To better understand why some patients are poorly adherent to 6MP maintenance therapy, the investigator provided 416 children with ALL in first remission with pill containers equipped with a Medication Event Management System (MEMS) that electronically recorded the dates and times that each pill bottle was opened over a 16-week period. Patients age 12 and older or the parents/guardians of younger children were also asked to report the date and time of each daily oral dose at the end of each 28-day study month.

The authors collected and evaluated a total of 1344 patient-months of self-report and MEMS data, compared the records, and stratified patients as either “perfect reporters”, whose self-reports matched the objective MEMS data; “over-reporters”, who self-report exceeded the MEMS data on 5 or more days per month for more than half of study months, and “others.”The median patient age at study entry was 6 years (range 2 to 20 years).

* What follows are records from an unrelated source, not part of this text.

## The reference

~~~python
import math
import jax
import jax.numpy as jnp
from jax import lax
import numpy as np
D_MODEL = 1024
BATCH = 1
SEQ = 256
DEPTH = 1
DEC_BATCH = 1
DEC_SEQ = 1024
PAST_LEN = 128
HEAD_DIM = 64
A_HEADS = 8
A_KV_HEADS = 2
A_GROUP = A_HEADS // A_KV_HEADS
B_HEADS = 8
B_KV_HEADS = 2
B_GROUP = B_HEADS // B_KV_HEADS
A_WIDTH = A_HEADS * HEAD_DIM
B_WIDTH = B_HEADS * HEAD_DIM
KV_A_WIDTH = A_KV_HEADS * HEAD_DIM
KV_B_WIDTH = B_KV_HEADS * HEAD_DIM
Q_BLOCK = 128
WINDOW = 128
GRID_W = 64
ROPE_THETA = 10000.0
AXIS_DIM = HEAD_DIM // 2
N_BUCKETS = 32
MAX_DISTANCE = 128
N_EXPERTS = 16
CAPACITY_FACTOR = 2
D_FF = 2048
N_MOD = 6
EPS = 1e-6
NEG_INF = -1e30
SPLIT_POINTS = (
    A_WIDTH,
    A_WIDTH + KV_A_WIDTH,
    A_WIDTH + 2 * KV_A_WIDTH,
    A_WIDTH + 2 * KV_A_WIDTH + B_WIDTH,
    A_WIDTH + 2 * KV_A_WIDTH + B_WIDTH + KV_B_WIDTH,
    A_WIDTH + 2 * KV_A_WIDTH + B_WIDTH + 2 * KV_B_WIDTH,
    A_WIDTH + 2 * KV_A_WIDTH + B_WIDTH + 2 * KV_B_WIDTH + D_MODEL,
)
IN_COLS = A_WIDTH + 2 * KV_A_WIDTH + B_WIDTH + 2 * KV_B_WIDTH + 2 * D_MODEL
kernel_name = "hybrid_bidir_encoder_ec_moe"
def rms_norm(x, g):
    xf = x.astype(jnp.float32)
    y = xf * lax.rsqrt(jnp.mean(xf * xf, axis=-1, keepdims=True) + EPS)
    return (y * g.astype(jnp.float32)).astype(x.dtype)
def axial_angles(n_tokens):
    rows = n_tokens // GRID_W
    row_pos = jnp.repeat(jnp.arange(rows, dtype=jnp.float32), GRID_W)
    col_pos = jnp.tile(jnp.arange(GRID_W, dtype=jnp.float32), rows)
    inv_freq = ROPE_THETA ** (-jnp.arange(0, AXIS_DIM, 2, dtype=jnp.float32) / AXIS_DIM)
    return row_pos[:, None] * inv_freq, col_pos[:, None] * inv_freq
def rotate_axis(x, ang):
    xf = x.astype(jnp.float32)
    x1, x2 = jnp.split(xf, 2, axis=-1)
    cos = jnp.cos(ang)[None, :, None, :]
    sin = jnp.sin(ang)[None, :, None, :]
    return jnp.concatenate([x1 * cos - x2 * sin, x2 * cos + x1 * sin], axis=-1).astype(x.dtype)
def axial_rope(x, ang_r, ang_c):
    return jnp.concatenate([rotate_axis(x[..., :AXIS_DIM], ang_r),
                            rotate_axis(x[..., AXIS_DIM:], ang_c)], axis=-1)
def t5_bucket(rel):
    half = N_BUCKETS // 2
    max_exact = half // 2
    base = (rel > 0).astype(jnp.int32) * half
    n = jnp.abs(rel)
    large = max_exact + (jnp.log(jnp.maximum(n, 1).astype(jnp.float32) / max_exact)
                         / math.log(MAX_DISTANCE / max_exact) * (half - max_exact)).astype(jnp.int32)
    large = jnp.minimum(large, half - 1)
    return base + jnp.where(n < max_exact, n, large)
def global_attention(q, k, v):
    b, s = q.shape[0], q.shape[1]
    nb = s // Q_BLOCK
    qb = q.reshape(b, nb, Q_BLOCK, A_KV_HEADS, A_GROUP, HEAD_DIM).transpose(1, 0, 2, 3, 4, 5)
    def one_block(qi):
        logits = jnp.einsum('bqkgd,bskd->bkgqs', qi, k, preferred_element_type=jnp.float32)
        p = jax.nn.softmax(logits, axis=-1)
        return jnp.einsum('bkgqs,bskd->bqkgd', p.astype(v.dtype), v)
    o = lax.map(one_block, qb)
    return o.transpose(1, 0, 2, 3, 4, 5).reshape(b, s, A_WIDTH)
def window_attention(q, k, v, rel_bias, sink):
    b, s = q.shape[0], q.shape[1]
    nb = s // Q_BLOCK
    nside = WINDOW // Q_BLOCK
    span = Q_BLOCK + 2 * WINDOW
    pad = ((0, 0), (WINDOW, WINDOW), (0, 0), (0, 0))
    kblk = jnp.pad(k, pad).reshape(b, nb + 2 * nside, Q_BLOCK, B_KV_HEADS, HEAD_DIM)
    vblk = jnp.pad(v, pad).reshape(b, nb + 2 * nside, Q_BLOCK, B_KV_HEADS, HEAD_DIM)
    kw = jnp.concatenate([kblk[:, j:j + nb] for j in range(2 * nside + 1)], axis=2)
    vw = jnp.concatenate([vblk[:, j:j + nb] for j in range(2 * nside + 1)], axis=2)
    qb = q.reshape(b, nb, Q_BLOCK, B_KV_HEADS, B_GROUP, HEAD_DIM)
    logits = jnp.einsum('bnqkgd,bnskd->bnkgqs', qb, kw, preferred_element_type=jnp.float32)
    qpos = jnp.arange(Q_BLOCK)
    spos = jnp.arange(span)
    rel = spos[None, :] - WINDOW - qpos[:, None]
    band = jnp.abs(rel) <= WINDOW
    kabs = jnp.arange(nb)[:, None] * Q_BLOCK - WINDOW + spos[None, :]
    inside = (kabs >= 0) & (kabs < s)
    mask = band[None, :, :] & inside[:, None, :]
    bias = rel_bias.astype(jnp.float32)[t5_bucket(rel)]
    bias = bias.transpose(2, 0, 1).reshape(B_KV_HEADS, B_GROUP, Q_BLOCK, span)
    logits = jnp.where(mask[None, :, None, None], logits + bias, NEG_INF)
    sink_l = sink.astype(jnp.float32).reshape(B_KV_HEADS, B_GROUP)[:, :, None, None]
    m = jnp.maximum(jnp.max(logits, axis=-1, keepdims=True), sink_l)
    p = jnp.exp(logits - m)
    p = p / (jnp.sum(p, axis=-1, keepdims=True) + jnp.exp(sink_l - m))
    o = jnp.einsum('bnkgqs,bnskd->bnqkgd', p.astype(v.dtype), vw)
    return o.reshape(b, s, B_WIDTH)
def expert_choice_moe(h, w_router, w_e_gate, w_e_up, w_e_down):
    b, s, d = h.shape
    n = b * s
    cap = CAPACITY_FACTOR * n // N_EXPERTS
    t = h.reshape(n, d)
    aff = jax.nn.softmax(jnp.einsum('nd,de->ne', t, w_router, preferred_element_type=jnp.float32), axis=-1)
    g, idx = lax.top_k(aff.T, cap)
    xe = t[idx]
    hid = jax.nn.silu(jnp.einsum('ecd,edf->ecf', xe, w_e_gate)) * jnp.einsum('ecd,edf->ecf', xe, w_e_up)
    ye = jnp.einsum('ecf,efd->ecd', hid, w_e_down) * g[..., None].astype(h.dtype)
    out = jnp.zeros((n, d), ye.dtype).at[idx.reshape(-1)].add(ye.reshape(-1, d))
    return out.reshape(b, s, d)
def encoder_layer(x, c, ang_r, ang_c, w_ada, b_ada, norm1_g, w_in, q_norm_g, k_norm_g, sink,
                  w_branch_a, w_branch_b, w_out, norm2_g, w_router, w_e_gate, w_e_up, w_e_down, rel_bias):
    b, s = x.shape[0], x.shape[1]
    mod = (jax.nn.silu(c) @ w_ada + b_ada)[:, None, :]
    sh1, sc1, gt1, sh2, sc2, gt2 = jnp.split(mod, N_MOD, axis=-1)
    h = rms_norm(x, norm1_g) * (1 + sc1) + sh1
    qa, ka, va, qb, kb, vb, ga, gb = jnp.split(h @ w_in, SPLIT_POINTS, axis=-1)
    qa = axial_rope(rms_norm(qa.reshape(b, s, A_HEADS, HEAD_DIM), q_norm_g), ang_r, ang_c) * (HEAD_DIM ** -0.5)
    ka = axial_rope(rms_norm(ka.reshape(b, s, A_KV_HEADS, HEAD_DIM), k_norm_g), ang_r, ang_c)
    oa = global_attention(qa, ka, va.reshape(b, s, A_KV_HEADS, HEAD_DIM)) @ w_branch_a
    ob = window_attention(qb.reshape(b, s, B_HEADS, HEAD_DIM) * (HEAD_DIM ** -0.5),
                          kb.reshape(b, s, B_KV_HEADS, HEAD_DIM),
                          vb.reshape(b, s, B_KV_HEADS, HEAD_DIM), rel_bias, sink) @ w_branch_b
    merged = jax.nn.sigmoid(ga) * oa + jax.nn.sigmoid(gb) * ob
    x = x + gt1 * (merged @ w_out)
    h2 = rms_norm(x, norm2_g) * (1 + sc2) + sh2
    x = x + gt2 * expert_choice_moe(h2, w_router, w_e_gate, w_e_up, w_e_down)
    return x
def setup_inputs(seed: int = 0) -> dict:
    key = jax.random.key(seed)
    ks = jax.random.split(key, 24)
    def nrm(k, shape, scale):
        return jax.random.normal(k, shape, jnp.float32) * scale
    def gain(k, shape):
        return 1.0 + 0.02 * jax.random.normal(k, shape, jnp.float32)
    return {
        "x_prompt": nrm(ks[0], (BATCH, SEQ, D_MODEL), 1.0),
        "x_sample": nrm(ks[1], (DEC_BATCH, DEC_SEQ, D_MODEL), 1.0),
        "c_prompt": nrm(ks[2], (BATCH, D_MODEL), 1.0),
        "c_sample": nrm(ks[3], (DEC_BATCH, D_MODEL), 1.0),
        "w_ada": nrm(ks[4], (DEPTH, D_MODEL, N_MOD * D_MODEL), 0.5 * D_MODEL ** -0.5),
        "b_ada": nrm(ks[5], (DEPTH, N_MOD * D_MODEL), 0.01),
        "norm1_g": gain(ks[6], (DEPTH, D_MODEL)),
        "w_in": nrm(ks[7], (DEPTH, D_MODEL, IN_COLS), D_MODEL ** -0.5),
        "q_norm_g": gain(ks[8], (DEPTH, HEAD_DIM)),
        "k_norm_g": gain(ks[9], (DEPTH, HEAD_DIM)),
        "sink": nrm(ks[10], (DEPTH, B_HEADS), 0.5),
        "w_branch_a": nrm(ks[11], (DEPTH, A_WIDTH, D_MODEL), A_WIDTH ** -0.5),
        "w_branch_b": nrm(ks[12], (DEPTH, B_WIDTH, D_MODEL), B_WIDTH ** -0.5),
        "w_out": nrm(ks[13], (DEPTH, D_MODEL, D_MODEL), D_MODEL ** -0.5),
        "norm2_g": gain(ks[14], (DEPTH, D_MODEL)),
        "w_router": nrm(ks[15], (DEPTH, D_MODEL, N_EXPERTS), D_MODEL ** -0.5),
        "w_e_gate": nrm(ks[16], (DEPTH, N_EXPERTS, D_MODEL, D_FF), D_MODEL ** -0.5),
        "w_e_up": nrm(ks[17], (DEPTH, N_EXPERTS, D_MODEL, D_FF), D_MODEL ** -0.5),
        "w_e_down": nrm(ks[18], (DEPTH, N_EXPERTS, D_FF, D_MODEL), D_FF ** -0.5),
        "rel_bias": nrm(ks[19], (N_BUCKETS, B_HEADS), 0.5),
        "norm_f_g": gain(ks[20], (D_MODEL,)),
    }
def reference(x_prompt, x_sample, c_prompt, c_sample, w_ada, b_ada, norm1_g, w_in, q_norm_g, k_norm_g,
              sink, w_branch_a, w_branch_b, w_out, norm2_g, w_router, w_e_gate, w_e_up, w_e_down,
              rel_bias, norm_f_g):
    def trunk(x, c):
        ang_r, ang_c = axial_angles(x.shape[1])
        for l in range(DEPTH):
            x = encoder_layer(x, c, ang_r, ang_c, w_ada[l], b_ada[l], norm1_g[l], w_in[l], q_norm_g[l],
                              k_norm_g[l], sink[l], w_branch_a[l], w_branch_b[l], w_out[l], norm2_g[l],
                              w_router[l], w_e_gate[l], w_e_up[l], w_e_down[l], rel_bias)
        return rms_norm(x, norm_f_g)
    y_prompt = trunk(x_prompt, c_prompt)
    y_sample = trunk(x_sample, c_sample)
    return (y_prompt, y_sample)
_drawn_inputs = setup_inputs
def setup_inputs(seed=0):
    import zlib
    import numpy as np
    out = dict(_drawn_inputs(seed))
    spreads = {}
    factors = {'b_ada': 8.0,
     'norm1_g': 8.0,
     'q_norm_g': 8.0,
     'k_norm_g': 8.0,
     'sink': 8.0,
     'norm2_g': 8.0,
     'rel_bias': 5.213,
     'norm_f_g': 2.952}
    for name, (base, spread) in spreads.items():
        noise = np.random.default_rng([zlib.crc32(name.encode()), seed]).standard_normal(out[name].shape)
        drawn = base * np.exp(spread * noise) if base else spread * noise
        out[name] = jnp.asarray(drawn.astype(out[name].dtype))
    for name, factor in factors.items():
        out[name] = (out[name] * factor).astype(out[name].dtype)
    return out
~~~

The authors reported in their study that 40.4% of patients were not adherent to oral 6MP therapy, as evidence by a mismatch between self-report and objective (MEMS) reporting.

The overall adjusted mean number of self-reported days per month that patients took their pills ranged from a low of 25.8+5.3 to a high of 26.1+4.5. The pill bottles, however, told a different tale, reporting that they had been opened from a low of 22.8 ± 6.4 to a high of 25.4 ± 4.5 days per month.

Month-by-month correlations between self-report and MEMS 0.36 to 0.58, and were all statistically significant.

In logistic regression models adjusted for thiopurine methyltransferase (TMPT) genotype, 6MP dose intensity, and 6-thiogaunine levels in red cells, significant predictors for over-reporting included older age, with an odds ratio (OR) of 1.07 for every 1-year increase in age (P = .04); Hispanic origin (OR 2.4, P = .02); Asian origin, (OR 3.1 P = .02; African-American origin (OR 5.3, P < .001); paternal education level lower than college (OR 2.1, P = .02); and 6MP non-adherence (OR 8.6, P < .0001).

Dr. Landier noted that 78.6% of over-reporters were non-adherent, compared with only 2% of perfect reporters.

“The real importance of this paper from my perspective is this: there is a famous quote that if the patient doesn’t take the medication it can’t work and in an era where we’re trying to improve the care of patients, one of the things we oftentimes forget that if the medication isn’t being taken, the patient can’t get better from it,” said Dr. Mark Crowther, Professor and Chair in the Department of Pathology and Molecular Medicine of McMaster University in Hamilton, Ontario, Canada. Dr. Crowther moderated a briefing where Dr. Cserti-Gazdewich presented the data.

The study was supported by grants from the National Institutes of Health and from St. Baldrick’s Foundation. Dr. Landier and Dr. Crowther reported no relevant conflicts of interest.